Glaumann H, Ericsson J L
J Cell Biol. 1970 Dec;47(3):555-67. doi: 10.1083/jcb.47.3.555.
A comparative biochemical and radioautographic in vivo study was performed to identify the site of synthesis and route of migration of albumin in the parenchymal liver cell after labeling with leucine-(14)C or leucine-(3)H via the portal vein. Free cytoplasmic ribosomes, membrane-bound ribosomes, rough- and smooth-surfaced microsomes, and Golgi membranes were isolated. The purity of the Golgi fraction was examined morphologically and biochemically. After administration of leucine-(14)C, labeled albumin was extracted, and the sequence of transport was followed from one fraction to the other. Approximately 2 min after the intravenous injection, bound ribosomes displayed a maximal rate of leucine-(14)C incorporation into albumin. 4 min later, a peak was reached for rough microsomes. Corresponding maximal activities for smooth microsomes were recorded at 15 min, and for the Golgi apparatus at approximately 20 min. The relative amount of albumin, calculated on a membrane protein basis, was higher in the Golgi fraction than in the microsomes. By radioautography the silver grains were preferentially localized over the rough-surfaced endoplasmic reticulum at the 5 min interval. Apparent activity in the Golgi zone was noted 9 min after the injection; at 15 and 20 min, the majority of the grains were found in this location. Many of the grains associated with the Golgi apparatus were located over Golgi vacuoles containing 300-800 A electron-opaque bodies. It is concluded that albumin is synthesized on bound ribosomes, subsequently is transferred to the cavities of rough-surfaced endoplasmic reticulum, and then undergoes migration to the smooth-surfaced endoplasmic reticulum and the Golgi apparatus. In the latter organelle, albumin can be expected to be segregated together with very low density lipoprotein in vacuoles known to move toward the sinusoidal portion of the cell and release their content to the blood.

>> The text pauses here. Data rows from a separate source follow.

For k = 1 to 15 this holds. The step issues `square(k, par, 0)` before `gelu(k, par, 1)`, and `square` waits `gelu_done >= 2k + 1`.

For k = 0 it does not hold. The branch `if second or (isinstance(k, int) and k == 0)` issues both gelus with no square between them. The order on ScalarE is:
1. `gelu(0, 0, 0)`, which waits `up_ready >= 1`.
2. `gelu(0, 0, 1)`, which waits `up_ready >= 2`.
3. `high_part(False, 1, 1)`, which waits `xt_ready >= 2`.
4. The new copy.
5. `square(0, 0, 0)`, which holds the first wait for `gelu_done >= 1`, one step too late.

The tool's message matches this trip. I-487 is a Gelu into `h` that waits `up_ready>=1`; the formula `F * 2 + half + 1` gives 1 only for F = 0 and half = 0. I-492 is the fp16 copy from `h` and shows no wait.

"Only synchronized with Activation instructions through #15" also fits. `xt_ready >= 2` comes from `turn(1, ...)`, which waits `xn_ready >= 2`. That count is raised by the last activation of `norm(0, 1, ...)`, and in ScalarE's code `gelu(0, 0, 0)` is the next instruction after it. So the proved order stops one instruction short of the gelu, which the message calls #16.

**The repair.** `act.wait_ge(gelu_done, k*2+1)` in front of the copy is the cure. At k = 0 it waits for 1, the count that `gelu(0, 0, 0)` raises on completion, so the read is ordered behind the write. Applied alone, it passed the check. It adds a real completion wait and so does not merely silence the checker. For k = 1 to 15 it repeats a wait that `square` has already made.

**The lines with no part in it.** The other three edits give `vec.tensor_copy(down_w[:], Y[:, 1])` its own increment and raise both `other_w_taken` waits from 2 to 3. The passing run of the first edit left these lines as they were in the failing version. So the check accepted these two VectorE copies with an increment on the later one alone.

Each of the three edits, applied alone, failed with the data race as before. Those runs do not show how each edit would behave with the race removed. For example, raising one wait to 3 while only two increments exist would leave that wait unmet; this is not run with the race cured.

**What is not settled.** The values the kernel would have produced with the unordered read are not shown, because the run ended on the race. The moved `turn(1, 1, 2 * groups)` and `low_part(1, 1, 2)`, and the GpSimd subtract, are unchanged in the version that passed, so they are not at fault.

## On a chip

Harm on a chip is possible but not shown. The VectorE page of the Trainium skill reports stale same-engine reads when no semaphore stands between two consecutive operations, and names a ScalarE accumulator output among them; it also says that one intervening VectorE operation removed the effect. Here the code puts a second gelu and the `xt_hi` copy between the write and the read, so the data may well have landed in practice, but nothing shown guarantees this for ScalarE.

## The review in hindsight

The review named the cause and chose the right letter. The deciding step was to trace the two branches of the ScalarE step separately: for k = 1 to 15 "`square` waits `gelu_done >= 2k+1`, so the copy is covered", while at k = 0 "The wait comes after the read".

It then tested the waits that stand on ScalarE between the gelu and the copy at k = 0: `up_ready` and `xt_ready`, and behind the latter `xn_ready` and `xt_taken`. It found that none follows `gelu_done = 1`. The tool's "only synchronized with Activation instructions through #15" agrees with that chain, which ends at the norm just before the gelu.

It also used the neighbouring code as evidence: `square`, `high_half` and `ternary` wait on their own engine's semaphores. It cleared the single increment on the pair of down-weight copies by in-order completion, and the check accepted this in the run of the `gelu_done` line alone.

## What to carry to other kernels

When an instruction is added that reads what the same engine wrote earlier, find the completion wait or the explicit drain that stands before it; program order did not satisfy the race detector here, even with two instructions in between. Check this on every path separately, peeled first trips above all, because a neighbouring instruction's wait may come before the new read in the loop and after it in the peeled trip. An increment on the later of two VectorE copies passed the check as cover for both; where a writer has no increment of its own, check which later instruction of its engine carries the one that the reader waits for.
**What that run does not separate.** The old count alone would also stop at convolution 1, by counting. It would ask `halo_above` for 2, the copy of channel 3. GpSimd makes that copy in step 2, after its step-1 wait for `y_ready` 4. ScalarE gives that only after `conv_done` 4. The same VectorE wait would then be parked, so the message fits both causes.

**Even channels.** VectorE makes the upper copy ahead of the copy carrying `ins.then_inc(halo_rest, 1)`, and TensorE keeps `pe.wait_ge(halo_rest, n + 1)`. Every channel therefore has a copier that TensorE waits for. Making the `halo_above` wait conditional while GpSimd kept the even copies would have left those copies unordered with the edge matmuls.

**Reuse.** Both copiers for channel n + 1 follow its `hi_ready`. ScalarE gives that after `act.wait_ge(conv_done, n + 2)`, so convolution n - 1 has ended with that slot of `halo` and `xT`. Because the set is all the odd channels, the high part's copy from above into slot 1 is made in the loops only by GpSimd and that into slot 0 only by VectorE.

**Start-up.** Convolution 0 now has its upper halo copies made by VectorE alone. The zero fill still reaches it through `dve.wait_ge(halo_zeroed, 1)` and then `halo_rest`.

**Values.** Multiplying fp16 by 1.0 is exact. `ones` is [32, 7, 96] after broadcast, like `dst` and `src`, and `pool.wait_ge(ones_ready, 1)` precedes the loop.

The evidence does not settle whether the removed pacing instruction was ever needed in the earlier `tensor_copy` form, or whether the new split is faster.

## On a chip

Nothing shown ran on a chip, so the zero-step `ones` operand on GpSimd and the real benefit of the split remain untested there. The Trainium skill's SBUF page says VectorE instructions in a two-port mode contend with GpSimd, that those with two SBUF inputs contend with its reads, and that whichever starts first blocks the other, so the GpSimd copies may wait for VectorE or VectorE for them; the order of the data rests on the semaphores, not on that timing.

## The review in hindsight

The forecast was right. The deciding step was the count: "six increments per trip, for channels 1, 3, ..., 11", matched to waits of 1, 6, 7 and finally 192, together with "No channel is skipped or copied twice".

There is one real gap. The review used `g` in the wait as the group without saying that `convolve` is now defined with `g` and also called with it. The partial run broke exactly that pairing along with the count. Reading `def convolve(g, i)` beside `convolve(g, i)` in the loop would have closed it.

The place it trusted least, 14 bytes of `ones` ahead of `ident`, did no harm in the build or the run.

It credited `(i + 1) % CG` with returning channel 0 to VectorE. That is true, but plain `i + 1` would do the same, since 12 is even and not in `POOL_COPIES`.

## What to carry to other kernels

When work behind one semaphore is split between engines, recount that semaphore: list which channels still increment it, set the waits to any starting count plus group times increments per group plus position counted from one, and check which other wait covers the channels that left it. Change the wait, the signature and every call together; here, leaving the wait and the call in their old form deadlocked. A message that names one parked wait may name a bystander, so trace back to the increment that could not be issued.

进行了一项比较性的生物化学和放射自显影体内研究,以确定经门静脉用亮氨酸 -(14)C 或亮氨酸 -(3)H 标记后,实质肝细胞中白蛋白的合成部位和迁移途径。分离出游离细胞质核糖体、膜结合核糖体、粗面和滑面微粒体以及高尔基体膜。从形态学和生物化学方面检查了高尔基体部分的纯度。给予亮氨酸 -(14)C 后,提取标记的白蛋白,并追踪其从一个部分到另一个部分的运输顺序。静脉注射后约 2 分钟,结合核糖体将亮氨酸 -(14)C 掺入白蛋白的速率达到最大值。4 分钟后,粗面微粒体达到峰值。滑面微粒体在 15 分钟时记录到相应的最大活性,高尔基体在约 20 分钟时达到最大活性。以膜蛋白为基础计算,高尔基体部分中白蛋白的相对含量高于微粒体。通过放射自显影,在 5 分钟间隔时,银颗粒优先定位在粗面内质网上。注射后 9 分钟在高尔基体区域观察到明显活性;在 15 分钟和 20 分钟时,大部分颗粒位于该位置。与高尔基体相关的许多颗粒位于含有 300 - 800 Å 电子不透明体的高尔基体液泡上。得出的结论是,白蛋白在结合核糖体上合成,随后转移到粗面内质网腔中,然后迁移到滑面内质网和高尔基体。在后者的细胞器中,预计白蛋白会与极低密度脂蛋白一起在已知向细胞窦状部分移动并将其内容物释放到血液中的液泡中分离。